If a given MANCOVA showed a significant association with the independent variable after a Bonferroni correction for the total number of MANCOVA F-tests conducted (P < 0.05/25 = 0.002), we performed post-hoc univariate regressions to determine which particular dimension was associated with the variable.

A multinomial logistic regression was conducted to test for associations between the variables with a significant association in the MANCOVA and the cluster membership in the selected (k = 5) clustering. These were conducted sequentially with the cluster membership as a dependent variable and each of the predictor variables as an independent variable with adjustment for sex and age and for genetic variables additional adjustment for 10 PCs and genotyping wave. Odds ratios were reported treating cluster 5 as reference. Since these were selected based on association in the MANCOVA, we conservatively applied the same significance threshold (P < 0.05/25 = 0.002).

Associations with outcome

Additionally, we tested whether disease trajectories described by the selected MDS dimensions (1, 2, and 3) were associated with the average yearly number of hospital admissions under a schizophrenia diagnosis after the first diagnosis of schizophrenia and the average number of days spent in hospital per year.

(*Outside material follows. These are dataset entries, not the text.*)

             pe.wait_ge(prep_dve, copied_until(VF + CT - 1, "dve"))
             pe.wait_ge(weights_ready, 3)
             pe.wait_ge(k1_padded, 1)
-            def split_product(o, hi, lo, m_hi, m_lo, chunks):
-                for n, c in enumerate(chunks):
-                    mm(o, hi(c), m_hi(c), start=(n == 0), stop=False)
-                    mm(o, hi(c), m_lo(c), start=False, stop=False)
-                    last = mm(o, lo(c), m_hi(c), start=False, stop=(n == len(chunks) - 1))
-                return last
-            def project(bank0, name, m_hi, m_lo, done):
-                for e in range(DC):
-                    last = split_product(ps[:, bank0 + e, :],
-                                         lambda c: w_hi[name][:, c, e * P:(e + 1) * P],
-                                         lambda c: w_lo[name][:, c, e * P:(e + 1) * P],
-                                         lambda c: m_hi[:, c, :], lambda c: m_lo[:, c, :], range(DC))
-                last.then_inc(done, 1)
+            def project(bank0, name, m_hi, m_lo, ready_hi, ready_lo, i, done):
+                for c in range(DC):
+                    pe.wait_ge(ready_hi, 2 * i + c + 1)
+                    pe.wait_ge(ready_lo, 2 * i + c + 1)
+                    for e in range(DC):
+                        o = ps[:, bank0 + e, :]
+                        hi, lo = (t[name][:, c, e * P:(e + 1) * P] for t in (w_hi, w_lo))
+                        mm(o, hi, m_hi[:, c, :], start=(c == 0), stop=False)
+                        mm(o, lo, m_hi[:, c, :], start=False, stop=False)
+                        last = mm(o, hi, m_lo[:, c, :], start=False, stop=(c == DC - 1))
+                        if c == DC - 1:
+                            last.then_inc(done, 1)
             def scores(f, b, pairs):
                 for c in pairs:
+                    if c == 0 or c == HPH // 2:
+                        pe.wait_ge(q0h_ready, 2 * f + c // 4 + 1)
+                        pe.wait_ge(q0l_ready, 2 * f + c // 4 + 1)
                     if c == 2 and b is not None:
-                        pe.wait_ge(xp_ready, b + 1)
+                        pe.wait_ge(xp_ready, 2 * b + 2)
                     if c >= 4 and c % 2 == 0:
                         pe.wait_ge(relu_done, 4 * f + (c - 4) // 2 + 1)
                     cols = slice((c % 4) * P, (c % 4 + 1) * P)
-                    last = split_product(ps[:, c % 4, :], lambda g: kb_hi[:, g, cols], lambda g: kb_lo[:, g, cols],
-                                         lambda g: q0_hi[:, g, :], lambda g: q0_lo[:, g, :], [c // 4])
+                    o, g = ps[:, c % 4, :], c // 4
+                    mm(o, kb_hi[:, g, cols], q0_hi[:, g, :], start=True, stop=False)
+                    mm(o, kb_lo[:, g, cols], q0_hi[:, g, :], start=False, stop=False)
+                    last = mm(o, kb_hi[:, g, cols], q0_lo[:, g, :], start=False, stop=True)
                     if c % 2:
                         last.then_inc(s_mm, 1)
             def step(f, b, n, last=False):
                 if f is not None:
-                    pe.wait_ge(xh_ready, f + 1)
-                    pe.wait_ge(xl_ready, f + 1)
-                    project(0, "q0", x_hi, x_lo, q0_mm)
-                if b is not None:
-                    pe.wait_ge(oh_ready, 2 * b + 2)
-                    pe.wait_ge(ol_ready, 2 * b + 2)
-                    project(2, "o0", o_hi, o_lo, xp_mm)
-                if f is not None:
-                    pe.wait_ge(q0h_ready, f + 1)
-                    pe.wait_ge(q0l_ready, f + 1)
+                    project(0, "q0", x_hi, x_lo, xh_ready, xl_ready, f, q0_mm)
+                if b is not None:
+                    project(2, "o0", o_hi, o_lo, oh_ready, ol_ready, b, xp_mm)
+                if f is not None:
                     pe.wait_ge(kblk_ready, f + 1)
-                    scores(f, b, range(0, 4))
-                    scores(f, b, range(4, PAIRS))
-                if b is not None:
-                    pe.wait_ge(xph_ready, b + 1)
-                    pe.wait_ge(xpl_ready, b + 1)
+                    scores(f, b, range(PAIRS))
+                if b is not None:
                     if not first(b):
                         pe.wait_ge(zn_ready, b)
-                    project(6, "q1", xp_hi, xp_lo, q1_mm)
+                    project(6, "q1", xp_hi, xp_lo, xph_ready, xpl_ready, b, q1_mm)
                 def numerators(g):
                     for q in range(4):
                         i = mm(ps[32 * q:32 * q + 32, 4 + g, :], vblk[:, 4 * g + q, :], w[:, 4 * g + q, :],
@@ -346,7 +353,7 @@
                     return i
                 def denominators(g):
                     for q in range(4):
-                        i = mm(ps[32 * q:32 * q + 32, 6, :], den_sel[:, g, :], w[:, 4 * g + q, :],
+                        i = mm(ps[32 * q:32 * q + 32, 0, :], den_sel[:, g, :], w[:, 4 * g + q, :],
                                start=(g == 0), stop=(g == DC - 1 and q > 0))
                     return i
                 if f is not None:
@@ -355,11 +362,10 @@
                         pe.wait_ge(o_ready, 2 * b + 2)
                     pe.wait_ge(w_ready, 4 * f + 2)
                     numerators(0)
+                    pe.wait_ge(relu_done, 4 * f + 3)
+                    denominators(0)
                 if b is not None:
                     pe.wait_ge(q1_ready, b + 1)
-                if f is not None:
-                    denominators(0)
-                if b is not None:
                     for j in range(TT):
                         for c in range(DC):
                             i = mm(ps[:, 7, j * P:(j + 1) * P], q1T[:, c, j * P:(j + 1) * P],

For these analyses, we used MANCOVAs as described above adjusting for age and sex.

Replication

All significant associations from the MANCOVAs were tested in an independent replication cohort consisting of individuals born within the same years but diagnosed with schizophrenia between January 1, 2013 and December 31, 2016. Using the same SA dissimilarity metric, these individuals were projected onto the MDS dimensions of the primary cohort.

Sensitivity analyses

To assess the robustness of the SA findings, we repeated the analyses within a sub-cohort which was obtained by selecting all sequences with a length of exactly 25 (i.e., only individuals born before January 1, 1991, diagnosed with schizophrenia before age 25 and including only their comorbidity trajectories up until age 25). Dissimilarities were then computed without imputation and using three different substitution cost schemes, three different indel costs, and two measures of distance between state distributions[78] (Supplementary Note 6).